Information given:
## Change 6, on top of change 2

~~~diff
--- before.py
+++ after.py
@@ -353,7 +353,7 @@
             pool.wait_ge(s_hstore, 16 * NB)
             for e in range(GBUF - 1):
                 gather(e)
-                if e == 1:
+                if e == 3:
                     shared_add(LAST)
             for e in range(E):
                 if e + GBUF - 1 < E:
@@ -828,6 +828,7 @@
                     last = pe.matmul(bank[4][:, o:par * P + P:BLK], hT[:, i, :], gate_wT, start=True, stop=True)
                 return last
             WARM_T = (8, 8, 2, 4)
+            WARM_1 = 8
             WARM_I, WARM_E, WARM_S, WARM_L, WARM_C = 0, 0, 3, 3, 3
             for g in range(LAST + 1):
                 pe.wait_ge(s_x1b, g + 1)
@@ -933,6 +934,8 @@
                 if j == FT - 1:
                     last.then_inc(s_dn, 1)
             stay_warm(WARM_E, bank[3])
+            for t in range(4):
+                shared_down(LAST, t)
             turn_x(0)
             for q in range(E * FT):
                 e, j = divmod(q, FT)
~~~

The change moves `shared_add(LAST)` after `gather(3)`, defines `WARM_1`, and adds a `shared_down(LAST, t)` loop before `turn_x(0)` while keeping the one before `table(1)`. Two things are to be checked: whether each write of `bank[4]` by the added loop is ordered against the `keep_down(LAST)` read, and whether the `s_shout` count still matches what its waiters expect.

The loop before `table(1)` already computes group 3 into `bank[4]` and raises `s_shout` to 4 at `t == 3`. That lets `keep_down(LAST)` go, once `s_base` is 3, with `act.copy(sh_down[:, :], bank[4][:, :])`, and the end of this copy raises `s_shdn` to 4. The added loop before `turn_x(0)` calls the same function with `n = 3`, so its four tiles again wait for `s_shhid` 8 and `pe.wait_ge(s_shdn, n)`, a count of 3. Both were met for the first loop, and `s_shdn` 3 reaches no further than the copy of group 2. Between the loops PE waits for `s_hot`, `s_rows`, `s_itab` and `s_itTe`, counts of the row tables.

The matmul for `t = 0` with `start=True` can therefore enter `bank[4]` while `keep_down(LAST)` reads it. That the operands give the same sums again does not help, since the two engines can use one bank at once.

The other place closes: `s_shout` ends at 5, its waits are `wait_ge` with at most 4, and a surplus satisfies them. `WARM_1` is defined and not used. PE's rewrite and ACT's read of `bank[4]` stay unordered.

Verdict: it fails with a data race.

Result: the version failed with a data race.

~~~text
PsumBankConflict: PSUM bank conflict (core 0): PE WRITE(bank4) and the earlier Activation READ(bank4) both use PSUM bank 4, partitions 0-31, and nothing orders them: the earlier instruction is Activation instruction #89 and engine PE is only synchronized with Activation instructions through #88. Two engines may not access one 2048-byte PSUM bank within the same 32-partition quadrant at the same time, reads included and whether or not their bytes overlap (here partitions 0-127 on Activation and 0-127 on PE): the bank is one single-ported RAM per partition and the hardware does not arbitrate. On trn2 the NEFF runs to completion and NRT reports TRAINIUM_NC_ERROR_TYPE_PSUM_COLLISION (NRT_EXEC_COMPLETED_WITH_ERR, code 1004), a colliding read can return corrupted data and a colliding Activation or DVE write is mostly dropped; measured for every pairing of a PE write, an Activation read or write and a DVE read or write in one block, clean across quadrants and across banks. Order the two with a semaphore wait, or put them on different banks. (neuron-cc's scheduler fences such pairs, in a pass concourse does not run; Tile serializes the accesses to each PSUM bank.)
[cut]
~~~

Brief: Looking at the entries above, can you reproduce exactly the lines from the one that holds "return last" through the one that holds "The change moves", and only those?

Output of the exercise:
                 return last
             WARM_T = (8, 8, 2, 4)
+            WARM_1 = 8
             WARM_I, WARM_E, WARM_S, WARM_L, WARM_C = 0, 0, 3, 3, 3
             for g in range(LAST + 1):
                 pe.wait_ge(s_x1b, g + 1)
@@ -933,6 +934,8 @@
                 if j == FT - 1:
                     last.then_inc(s_dn, 1)
             stay_warm(WARM_E, bank[3])
+            for t in range(4):
+                shared_down(LAST, t)
             turn_x(0)
             for q in range(E * FT):
                 e, j = divmod(q, FT)
~~~

The change moves `shared_add(LAST)` after `gather(3)`, defines `WARM_1`, and adds a `shared_down(LAST, t)` loop before `turn_x(0)` while keeping the one before `table(1)`. Two things are to be checked: whether each write of `bank[4]` by the added loop is ordered against the `keep_down(LAST)` read, and whether the `s_shout` count still matches what its waiters expect.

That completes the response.